The finalists are believed to be Michelle King, the current interim, and Kelvin Adams, superintendent of public schools in St. Louis.
A special board meeting has been scheduled to start at 4 p.m.
Both of the presumptive finalists are African-American. As the second-largest school district in the nation, LA Unified has 644,000 students, including 74 percent who are Latino, 9.8 percent white, 8.4 percent African-American and 6 percent Asian.
While the district has been led by an African-American before — Sidney Thompson from 1992 to 1997 and David Brewer from 2006 to 2009, no woman has served in the position in nearly 90 years.
King, 54, who was recently named interim superintendent, served as Chief Deputy Superintendent under Cortines. A product of three LA Unified schools — Windsor Hills Elementary, Palms Junior High and Palisades High — she began her career in the district in 1984 as a science and health teacher at Porter Middle School in Granada Hills. She went on to serve as magnet coordinator at Orville Wright Math, Science and Aerospace Magnet Middle School in Westchester and then became principal of Hamilton High School in West Los Angeles.
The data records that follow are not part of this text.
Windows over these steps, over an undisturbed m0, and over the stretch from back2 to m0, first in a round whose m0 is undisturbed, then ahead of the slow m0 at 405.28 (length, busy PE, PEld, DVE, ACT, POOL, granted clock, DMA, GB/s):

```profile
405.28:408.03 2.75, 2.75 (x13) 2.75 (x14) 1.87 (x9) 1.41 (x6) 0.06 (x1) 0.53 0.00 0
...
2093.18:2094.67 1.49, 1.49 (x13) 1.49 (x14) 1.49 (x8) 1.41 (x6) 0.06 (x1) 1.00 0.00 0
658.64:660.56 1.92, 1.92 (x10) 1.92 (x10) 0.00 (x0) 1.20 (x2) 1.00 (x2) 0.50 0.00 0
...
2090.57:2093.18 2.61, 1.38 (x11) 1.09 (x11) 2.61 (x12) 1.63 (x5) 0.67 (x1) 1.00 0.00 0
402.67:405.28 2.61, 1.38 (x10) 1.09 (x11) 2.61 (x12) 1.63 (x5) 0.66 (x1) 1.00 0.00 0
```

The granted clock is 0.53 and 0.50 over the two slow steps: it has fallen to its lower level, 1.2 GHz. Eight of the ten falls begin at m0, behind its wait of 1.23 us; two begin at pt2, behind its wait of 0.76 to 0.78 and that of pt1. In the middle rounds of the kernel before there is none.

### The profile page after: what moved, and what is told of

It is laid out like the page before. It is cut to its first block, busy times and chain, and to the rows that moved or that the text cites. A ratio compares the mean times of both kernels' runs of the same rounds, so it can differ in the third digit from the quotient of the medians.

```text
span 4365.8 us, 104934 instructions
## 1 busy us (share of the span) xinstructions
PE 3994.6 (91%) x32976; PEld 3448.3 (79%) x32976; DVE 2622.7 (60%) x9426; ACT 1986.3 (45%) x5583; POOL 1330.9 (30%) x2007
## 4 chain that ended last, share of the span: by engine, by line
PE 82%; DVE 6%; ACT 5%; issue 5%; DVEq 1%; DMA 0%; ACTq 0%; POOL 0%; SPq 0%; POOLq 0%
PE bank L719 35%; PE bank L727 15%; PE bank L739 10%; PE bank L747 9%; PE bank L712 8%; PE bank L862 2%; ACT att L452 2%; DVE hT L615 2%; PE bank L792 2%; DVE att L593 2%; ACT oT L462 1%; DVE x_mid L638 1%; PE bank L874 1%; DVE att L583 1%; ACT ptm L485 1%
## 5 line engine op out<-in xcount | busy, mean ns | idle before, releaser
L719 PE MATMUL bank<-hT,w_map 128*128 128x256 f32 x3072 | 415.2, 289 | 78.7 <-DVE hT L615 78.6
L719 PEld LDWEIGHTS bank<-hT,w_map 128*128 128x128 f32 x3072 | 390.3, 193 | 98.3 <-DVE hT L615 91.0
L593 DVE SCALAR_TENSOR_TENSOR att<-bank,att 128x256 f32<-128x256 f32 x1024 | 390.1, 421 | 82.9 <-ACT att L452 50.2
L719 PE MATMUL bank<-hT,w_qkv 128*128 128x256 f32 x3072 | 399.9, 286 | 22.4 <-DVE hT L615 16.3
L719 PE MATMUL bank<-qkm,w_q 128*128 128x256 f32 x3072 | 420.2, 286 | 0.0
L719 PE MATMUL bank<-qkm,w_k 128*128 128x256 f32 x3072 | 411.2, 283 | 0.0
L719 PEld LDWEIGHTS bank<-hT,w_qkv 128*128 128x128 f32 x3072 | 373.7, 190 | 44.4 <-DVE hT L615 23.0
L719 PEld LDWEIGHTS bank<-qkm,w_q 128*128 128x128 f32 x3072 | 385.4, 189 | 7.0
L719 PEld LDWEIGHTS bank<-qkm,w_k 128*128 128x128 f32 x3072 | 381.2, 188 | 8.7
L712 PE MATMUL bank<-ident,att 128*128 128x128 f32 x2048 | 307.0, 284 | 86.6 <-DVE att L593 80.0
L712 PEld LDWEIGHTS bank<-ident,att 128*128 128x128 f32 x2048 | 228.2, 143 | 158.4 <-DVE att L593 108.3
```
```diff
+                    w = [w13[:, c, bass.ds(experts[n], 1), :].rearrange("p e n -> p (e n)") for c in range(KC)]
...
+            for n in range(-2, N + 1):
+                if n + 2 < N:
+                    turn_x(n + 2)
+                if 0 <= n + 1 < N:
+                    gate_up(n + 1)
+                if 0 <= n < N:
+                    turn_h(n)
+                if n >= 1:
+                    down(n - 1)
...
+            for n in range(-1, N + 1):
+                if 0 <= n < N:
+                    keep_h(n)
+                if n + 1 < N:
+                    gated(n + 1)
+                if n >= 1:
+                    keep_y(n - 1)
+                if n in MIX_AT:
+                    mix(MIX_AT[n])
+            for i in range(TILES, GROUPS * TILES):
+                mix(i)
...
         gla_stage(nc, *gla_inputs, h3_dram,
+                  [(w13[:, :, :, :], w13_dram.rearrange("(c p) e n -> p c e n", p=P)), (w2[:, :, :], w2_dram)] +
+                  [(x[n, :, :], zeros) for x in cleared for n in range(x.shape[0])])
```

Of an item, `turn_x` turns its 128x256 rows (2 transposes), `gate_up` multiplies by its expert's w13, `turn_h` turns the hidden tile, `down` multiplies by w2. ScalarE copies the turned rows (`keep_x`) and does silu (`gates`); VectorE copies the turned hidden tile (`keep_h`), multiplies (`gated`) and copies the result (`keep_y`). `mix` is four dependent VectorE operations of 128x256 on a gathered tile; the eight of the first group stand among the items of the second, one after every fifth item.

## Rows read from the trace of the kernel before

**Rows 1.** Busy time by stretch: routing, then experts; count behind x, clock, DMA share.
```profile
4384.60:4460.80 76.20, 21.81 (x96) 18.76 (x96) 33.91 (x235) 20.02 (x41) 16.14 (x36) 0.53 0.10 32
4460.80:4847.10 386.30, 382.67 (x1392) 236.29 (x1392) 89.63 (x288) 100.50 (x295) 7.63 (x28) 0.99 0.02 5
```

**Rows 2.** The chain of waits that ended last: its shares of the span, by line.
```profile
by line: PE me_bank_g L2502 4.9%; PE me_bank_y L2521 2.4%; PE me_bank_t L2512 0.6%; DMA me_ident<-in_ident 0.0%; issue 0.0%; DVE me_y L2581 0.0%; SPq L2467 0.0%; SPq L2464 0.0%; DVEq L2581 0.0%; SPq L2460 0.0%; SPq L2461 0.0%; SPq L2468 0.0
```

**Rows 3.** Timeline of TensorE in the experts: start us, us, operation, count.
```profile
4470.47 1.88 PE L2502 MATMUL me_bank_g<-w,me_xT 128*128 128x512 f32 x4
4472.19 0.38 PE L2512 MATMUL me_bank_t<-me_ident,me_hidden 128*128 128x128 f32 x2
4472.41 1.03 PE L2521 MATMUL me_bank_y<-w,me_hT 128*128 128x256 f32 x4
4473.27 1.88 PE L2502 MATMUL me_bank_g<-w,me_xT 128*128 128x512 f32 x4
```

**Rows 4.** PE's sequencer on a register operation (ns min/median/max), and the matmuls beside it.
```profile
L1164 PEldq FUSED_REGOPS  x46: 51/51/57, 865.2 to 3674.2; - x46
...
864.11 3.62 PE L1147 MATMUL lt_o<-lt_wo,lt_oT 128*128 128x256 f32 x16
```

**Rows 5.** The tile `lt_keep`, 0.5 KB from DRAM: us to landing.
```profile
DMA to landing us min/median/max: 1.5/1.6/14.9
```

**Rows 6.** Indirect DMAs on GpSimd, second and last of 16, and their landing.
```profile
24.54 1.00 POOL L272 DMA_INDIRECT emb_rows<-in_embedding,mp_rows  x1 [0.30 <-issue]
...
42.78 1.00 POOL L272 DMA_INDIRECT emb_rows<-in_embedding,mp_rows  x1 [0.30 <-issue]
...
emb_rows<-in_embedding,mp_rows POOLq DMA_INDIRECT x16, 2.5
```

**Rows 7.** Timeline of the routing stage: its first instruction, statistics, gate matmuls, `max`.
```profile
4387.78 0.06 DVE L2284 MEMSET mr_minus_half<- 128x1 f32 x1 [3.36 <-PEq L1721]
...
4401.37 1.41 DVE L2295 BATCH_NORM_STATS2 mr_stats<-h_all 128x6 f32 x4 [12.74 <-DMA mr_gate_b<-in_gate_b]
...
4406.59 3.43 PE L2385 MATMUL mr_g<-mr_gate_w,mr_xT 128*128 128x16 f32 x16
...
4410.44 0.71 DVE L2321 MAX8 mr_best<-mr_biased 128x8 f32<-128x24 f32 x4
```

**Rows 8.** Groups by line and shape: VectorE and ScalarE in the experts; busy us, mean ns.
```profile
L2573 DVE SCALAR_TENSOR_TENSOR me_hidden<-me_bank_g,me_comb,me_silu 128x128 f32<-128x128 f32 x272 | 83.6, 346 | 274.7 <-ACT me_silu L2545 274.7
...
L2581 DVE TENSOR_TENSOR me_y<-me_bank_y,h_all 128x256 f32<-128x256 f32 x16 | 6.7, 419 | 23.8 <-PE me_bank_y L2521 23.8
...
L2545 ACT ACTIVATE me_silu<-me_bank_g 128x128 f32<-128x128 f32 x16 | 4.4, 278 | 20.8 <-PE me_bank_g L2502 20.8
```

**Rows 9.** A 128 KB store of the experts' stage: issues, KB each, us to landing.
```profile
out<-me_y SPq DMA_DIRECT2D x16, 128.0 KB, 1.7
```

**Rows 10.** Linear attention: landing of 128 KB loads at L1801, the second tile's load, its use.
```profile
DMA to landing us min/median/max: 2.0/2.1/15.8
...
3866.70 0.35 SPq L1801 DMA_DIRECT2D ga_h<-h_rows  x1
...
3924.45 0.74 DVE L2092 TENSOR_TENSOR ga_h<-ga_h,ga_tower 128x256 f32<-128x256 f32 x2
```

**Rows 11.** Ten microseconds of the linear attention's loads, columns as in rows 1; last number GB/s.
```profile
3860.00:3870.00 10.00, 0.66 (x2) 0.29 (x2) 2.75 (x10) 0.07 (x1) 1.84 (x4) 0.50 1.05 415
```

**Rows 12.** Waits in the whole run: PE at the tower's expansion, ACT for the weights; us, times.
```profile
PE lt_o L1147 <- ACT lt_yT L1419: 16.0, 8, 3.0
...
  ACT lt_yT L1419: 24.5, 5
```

She was promoted to a Local District superintendent before moving up to assistant superintendent under John Deasy. When Deasy resigned under pressure and Cortines returned in late 2014, she was named his second-in-command and top advisor. He stepped down last month.
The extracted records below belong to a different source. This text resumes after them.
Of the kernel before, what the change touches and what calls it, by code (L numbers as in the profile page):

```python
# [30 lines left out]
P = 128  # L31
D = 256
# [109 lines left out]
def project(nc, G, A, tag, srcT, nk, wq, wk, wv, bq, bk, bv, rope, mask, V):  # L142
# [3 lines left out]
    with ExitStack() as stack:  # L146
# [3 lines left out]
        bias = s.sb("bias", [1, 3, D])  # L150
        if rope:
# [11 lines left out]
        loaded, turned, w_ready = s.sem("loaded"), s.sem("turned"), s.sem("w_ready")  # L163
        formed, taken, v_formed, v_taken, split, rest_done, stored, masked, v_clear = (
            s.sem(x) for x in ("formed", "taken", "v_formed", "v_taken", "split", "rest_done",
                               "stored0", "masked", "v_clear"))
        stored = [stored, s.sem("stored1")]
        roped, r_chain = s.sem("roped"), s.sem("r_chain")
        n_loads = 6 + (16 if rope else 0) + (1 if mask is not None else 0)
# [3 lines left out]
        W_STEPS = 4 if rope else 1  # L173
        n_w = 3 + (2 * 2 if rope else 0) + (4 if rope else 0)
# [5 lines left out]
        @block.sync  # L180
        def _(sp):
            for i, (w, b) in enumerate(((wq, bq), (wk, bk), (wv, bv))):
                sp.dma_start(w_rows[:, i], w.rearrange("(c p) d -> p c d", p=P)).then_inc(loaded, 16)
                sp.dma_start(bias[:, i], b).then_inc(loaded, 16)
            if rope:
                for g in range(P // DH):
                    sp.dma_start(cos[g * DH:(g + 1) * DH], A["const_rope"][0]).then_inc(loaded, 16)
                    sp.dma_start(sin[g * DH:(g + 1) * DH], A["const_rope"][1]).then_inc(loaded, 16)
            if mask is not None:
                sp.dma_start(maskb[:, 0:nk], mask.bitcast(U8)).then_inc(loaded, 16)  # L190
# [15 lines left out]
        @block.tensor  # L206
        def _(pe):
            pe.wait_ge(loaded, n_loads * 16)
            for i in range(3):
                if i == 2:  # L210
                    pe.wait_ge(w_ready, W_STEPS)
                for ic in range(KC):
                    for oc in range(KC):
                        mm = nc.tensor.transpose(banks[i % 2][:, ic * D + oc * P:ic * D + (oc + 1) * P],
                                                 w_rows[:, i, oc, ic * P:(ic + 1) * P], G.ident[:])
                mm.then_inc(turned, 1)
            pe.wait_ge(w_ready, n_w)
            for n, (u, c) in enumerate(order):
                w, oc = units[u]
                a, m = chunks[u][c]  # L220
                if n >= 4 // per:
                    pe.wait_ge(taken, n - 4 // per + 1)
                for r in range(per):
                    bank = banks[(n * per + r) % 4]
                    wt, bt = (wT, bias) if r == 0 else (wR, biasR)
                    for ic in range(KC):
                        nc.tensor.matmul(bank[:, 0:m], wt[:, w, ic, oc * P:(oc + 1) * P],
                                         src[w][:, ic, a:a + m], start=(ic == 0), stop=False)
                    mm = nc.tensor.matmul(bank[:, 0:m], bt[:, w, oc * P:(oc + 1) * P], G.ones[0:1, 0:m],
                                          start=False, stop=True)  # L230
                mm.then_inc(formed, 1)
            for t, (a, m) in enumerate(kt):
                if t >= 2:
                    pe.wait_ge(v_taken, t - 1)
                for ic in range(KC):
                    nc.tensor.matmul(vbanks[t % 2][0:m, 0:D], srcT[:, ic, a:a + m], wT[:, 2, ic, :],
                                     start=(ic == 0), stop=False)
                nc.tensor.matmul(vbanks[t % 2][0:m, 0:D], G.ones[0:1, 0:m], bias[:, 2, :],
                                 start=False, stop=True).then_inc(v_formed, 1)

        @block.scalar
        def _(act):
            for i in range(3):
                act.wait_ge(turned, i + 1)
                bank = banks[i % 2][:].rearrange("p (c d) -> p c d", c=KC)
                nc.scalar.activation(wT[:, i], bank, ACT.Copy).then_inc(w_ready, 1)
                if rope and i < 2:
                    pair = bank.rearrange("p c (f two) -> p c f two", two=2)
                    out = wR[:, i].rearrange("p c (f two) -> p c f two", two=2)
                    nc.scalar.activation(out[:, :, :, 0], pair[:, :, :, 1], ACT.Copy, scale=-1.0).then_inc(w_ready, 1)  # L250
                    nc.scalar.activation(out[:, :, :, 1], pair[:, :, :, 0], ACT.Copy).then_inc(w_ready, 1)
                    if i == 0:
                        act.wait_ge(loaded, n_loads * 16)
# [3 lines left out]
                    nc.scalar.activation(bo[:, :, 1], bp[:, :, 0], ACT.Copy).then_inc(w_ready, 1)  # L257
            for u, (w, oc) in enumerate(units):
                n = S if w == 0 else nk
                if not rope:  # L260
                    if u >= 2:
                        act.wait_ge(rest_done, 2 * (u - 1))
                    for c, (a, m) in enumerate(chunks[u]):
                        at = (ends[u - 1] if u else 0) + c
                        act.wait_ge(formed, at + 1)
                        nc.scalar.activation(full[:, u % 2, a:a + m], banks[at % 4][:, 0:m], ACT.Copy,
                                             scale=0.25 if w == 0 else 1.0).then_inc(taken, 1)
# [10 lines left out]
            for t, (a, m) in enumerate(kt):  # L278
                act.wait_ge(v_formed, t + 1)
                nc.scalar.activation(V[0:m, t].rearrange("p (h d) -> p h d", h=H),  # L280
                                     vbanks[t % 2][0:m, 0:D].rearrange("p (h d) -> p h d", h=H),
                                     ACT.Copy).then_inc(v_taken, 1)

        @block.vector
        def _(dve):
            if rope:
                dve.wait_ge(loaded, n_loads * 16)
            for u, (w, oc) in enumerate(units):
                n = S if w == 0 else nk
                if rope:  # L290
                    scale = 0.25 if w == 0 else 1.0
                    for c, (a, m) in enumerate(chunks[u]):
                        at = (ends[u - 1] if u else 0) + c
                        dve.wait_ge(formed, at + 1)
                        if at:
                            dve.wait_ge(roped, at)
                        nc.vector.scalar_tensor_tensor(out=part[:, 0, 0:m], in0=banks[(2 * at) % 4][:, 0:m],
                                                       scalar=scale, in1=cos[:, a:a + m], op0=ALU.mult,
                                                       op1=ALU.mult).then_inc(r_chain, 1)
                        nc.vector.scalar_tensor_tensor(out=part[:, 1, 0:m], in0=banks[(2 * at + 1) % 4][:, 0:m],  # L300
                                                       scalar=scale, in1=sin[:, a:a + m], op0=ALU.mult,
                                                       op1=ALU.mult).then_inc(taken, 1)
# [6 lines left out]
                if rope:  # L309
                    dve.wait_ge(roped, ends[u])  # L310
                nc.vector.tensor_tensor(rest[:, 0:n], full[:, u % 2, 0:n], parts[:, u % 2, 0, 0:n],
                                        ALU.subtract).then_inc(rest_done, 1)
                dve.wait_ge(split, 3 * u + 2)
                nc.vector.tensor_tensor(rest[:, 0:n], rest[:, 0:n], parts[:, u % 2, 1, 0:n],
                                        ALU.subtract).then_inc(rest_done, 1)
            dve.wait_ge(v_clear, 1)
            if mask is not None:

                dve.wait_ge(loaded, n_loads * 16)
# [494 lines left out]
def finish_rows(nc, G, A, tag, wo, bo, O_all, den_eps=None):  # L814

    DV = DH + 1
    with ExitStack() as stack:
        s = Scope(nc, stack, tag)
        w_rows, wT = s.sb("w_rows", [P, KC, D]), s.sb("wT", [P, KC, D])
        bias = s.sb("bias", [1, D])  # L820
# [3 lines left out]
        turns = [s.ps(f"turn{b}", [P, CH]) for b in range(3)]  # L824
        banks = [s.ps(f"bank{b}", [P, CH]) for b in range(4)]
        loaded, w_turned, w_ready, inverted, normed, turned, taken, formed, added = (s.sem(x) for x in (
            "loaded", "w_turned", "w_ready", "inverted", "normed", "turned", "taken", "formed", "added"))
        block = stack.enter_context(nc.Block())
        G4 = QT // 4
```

Adams, 59, took over a district with many problems and began turning it around over the past seven years. The 24,000-student school district in St. Louis has a large population of low-income students and was suffering from declining enrollment, both issues that are important at LA Unified. Adams has confirmed that he was interested in the job.
No names of any of the contenders have been confirmed because the search process has played out in private, but several candidates were forced to speak up after media outlets speculated they were in the running. San Francisco Superintendent Richard Carranza said he was not interested in the job recently after the Los Angeles Times named him as a top contender, and early in the process, Atlanta Superintendent Meria Carstarphen withdrew as a candidate. Others in the mix have included former LAUSD adminstrator Robert Collins, business executive Jim Berk and Miami-Dade County Superintendent Alberto Carvalho.
The board decided early on to pick the next superintendent through a closed process to allow for the best candidates to remain in consideration without violating confidences. The board received input from surveys and two weeks of community meetings to ask the public what kind of characteristics they wanted for the next school leader. About 9,500 people took the survey, and the board used the list of characteristics to find potential candidates.
School board President Steve Zimmer previously expressed hopes that the school board could unify behind one candidate for the top spot. But, it remains uncertain whether the eventual winner will have won the support of all seven members, given their differing views on such issues as charter schools and the possibility that the ethnic background of the winner might not appeal to every member.
Among the LA Unified student population are about 140,000 enrolled in more than 250 charter schools. It is the largest charter system in the country. More than one-fourth of the students in the district are English Learners, speaking more than 93 languages. More than half the students are eligible for reduced or free lunches, and nearly 13 percent are students designated with disabilities.
The new district superintendent also has to manage relationships with eight labor unions, including the powerful teachers union, UTLA, which is already digging in to preserve its benefits and pension plans at a time the district is facing budget deficit in the years ahead.
The salary in the past for the superintendent has hit $440,000 a year, but it’s not clear what the new superintendent would make. The search firm Hazard, Young, Attea & Associates estimated the costs of the search at $160,000 and the search started in earnest in October.
* Corrects to say first African-American superintendent was Sidney Thompson, not Ruben Zacarias.